Yes, the capacity to develop code insertions to machines is something we should avoid, like it's a gateway to a skynet situation - I do not see that we are all prepared to what power that can enable us as a species.

Until we find a solution to the AI alignment problem, we (humans) should avoid tinkering technologies that can turn the world upside-down in an instant.

yeah, agreed, though I'm guessing the code isn't very good ... yet. Code that writes code is not a new idea, and using that in various tools is not new, either, I've read about such things before, however, these deep learning language tools are a little unpredictable, so training these machines on code is folly.

I'm sure corporations want to automate code-writing, that means paying programmers less, enforcing coding standards easier, drastically shortening coding time, removing some types of bugs and reducing others. There's various approaches toward that end, something like chatGPT would be a poor choice.

Which makes me wonder why the darn thing was trained to write code at all.

Yeah, why chatgpt was installed with the feature of from natural human language to computer software language and then the hardware language i find this feature very difficult to control once an AGI is implementing hardware code by itself.

I dug deeper and found a coding assistant calles github copilot where it is accessible to write cleaner code but only developers can operate it through developer IDEs (integredated developer environment). Atleast copilot is accessible only to devs with a monthly fee after the trial period.

I hope that feature be eliminated in future chatgpt iterations.

Github copilot has been making waves for a few years among coders, it was one of those meme things on twitter for the last year or so, it's not AI, more code completion with crowd-sourced code samples from stack overflow or wherever. There's another competitor to it that does something similar, I forget the name.

It's not a real worry as far as dangerous AGI, it's about taking advantage of existing code and making it easy to auto-complete with it, basically.

it's not AI, more code completion with crowd-sourced code

Copilot is based on GPT3, so imho it is just as much AI or not AI as ChatGPT is. And given it's pretty much at the forefront of currently available ML technology, I'd be very inclined to call it AI, even if it's (superficially) limited to the use case of completing code.

Sure, I agree. Technically it's based on OpenAI Codex, a descendant of GPT3. But thanks for the correction, although I will add that its code is alleged to be more copied from than inspired by its training data. Here's a link:

Butterick et al’s lawsuit lists other examples, including code that bears significant similarities to sample code from the books Mastering JS and Think JavaScript.

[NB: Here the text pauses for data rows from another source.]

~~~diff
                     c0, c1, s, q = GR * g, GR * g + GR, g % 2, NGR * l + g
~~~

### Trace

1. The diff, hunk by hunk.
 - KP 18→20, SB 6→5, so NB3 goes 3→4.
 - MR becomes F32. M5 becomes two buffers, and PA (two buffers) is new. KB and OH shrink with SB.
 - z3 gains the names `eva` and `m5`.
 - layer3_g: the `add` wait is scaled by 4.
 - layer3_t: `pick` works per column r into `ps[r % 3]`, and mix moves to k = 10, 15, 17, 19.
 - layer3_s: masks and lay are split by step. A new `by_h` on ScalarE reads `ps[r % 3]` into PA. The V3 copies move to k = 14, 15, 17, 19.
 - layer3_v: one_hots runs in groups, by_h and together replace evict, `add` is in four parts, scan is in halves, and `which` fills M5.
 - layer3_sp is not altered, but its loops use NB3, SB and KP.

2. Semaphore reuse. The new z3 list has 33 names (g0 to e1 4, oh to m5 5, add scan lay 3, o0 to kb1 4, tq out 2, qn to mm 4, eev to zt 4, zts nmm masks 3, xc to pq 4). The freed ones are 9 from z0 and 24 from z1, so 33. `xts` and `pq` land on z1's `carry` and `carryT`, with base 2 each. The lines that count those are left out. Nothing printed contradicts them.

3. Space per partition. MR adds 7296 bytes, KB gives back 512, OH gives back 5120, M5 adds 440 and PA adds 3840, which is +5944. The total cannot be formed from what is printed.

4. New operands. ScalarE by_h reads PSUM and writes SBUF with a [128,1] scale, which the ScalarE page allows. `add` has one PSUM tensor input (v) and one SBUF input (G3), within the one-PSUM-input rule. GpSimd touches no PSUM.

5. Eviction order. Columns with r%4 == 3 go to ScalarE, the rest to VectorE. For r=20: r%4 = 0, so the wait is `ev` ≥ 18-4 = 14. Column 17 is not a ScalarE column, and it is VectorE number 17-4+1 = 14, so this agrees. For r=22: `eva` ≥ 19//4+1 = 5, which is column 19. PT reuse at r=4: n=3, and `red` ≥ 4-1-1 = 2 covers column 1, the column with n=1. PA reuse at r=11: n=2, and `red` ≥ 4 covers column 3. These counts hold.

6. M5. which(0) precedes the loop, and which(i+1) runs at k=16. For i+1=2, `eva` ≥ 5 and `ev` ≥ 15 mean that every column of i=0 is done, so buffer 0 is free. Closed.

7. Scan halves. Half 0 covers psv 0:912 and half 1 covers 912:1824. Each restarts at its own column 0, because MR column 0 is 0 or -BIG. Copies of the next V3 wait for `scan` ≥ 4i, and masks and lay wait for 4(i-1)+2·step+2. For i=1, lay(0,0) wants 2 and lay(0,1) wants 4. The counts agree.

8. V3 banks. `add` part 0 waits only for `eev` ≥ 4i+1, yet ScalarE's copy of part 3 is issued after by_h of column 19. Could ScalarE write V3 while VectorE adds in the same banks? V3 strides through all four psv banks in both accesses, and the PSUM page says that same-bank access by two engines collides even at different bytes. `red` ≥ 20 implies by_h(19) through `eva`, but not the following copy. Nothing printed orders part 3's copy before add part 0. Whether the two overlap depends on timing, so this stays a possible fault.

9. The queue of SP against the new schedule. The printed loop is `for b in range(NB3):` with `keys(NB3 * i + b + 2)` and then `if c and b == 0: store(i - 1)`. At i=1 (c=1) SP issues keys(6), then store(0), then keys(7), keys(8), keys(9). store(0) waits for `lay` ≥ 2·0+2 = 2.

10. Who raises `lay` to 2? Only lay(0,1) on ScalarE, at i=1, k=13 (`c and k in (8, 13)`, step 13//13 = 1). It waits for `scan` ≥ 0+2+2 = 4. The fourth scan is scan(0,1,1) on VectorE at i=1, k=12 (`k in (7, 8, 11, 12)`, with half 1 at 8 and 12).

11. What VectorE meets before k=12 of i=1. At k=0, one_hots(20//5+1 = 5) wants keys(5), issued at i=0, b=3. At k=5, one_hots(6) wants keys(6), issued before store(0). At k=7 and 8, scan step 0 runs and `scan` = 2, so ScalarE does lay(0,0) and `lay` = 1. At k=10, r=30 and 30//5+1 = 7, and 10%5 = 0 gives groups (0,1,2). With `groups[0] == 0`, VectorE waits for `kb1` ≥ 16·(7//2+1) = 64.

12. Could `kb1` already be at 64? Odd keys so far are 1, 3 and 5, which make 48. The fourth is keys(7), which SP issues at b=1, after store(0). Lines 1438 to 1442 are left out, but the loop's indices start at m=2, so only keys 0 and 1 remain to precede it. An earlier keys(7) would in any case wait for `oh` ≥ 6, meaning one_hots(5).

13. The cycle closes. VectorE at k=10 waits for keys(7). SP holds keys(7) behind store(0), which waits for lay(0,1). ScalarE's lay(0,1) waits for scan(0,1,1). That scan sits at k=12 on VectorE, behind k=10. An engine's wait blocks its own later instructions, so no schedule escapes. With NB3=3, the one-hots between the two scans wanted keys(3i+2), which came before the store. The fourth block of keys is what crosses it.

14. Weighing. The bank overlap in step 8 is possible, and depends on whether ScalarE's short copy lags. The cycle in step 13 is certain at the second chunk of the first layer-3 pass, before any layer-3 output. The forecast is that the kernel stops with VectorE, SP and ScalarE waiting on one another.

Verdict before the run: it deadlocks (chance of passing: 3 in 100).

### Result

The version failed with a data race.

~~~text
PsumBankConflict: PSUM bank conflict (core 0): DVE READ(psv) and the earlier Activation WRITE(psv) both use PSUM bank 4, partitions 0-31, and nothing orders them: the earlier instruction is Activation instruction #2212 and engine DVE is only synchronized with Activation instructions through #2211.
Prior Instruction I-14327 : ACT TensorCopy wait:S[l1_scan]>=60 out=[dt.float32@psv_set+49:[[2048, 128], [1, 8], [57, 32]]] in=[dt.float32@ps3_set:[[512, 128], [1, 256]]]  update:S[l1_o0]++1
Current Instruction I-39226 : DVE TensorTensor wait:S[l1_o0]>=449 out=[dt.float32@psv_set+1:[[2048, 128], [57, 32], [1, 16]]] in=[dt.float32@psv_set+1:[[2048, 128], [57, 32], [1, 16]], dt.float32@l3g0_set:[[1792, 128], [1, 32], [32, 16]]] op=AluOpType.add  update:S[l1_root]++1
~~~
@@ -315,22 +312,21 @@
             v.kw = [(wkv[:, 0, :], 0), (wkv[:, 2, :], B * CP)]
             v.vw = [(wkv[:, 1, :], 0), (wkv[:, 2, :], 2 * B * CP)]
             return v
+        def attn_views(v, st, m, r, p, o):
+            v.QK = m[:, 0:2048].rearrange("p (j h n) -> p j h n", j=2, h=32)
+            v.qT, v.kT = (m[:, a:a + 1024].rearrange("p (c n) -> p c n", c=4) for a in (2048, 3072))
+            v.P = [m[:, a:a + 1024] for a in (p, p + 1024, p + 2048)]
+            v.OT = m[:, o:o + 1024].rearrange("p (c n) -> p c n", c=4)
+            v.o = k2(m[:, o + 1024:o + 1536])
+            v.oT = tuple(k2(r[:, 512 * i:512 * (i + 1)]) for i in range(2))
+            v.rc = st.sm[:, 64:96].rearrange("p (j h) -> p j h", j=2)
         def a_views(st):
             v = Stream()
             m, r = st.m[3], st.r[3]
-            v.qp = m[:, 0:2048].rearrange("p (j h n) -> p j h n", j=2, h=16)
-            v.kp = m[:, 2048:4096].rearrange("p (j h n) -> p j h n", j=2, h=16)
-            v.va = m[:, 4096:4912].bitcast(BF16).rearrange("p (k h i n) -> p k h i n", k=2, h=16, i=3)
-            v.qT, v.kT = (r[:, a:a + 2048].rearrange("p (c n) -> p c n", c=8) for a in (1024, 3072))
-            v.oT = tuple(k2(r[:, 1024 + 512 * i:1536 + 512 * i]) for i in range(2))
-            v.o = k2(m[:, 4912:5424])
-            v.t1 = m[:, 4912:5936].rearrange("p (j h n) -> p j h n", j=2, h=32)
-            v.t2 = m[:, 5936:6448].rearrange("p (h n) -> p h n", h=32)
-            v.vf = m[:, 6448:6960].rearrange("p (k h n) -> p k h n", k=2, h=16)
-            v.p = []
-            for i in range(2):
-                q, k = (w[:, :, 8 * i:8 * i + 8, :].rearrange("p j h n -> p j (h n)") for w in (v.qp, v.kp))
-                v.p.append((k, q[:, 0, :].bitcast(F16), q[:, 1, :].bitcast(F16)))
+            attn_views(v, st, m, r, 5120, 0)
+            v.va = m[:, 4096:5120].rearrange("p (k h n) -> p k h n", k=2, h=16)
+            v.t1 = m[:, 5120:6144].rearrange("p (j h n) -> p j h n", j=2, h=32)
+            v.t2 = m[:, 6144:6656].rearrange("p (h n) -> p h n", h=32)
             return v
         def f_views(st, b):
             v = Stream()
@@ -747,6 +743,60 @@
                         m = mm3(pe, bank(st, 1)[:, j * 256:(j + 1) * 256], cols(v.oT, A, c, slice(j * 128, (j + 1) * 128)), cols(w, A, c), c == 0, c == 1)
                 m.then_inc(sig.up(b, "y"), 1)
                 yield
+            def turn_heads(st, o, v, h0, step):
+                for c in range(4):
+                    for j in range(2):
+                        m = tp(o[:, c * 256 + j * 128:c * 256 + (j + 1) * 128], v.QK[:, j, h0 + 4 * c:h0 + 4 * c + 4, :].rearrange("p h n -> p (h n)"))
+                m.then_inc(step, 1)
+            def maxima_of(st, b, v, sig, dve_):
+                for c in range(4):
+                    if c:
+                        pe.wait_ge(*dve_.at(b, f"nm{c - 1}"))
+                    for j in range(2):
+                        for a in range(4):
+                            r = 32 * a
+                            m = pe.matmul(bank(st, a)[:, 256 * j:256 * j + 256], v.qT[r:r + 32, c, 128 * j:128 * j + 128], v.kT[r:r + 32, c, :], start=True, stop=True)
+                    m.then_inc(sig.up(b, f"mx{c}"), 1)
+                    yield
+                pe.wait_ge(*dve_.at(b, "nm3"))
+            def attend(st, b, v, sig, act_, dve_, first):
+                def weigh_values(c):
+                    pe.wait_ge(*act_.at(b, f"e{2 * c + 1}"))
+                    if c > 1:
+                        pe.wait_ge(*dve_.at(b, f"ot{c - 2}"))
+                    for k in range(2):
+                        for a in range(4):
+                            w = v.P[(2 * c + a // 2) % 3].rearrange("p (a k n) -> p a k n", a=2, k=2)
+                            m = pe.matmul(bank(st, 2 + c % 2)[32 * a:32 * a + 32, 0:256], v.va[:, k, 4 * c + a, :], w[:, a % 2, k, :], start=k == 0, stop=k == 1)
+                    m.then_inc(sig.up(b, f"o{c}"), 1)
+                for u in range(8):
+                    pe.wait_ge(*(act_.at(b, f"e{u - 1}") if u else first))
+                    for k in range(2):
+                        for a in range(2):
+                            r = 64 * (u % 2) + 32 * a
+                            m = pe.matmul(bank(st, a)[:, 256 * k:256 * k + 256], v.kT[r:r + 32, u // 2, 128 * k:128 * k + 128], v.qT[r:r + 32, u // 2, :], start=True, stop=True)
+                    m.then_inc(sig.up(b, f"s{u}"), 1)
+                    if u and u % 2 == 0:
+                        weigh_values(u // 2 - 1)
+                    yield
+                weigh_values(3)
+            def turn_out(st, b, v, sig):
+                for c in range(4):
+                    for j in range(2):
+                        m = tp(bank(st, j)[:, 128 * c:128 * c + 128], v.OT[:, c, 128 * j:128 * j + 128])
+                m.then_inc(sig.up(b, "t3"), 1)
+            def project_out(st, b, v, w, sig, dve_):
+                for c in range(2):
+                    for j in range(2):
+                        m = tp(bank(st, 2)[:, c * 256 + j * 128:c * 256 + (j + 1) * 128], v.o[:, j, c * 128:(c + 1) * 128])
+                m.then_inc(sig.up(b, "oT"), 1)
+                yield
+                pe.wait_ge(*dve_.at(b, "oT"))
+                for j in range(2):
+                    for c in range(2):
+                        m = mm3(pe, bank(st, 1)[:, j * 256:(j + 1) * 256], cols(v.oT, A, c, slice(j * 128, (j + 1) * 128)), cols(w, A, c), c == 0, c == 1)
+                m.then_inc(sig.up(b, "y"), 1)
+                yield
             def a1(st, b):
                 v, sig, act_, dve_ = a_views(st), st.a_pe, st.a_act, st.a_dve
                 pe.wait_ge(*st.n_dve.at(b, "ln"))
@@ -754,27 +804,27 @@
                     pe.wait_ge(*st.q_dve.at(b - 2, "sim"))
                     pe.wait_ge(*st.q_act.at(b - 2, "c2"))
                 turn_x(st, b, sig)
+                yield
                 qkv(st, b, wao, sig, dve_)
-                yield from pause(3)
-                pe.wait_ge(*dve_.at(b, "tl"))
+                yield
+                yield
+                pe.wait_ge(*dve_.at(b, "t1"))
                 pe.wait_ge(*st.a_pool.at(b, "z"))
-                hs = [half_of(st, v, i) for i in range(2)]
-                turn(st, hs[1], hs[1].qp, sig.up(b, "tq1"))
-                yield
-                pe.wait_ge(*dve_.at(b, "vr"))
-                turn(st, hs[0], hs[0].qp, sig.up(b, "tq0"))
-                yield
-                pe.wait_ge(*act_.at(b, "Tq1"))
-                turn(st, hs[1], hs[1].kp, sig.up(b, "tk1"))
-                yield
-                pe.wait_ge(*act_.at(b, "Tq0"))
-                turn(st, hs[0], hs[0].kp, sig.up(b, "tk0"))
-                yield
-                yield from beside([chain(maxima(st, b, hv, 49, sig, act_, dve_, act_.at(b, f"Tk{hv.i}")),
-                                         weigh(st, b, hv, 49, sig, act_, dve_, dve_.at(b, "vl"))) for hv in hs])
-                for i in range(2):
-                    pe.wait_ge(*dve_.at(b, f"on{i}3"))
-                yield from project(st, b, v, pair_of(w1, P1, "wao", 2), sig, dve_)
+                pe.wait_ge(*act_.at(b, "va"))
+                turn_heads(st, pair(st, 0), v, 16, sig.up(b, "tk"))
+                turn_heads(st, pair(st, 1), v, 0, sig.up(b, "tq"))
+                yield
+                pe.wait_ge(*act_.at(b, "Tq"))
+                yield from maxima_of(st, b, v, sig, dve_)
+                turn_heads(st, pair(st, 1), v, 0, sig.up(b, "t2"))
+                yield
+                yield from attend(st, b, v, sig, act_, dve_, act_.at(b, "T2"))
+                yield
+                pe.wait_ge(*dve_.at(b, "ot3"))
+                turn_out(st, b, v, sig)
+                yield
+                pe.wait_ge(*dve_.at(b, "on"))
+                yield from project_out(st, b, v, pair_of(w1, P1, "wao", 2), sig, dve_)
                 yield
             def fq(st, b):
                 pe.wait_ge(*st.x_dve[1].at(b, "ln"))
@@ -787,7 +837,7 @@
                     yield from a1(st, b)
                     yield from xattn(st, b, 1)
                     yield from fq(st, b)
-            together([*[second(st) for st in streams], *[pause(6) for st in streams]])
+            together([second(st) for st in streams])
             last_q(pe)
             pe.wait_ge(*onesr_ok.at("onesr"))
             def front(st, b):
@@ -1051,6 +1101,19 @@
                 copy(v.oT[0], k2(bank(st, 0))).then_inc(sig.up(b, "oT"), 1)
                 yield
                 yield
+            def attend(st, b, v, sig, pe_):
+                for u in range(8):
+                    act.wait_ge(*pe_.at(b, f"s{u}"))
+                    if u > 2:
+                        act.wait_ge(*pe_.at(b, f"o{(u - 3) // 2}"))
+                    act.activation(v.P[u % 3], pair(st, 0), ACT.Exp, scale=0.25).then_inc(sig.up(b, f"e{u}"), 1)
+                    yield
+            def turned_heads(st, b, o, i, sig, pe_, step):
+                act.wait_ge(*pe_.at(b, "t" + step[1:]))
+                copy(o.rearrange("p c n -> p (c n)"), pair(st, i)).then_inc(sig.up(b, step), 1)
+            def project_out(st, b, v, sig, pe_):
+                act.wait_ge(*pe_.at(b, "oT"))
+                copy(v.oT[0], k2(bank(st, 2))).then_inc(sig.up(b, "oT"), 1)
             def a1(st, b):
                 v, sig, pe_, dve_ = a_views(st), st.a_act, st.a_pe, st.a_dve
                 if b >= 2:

The complaint also notes that, in regurgitating commonly-used code, Copilot reproduces common mistakes, so its suggestions are often buggy and inefficient. The plaintiffs allege that this proves Copilot is not “writing” in any meaningful way–it’s merely copying the code it has encountered most often.

and further down:

Should you choose to allow Copilot, we advise you to take the following precautions:

  • Disable telemetry
  • Block public code suggestions
  • Thoroughly test all Copilot code
  • Run projects through license checking tools that analyze code for plagiarism

I think the point of the conversation was a take on how creative the AI could be in generating code, that is, would it create novel code suited to task by "understanding" the task or the context. I chose to describe the AI's code as not novel code by by saying that the AI is a code-completion tool. A lot of people would also hesitate to call a simple logic program an AI, or a coded decision table an AI, when technically, they are AI. The term is a moving target. But you're right, the tool doing the interpreting of prompts and suggesting of alternatives is an AI tool.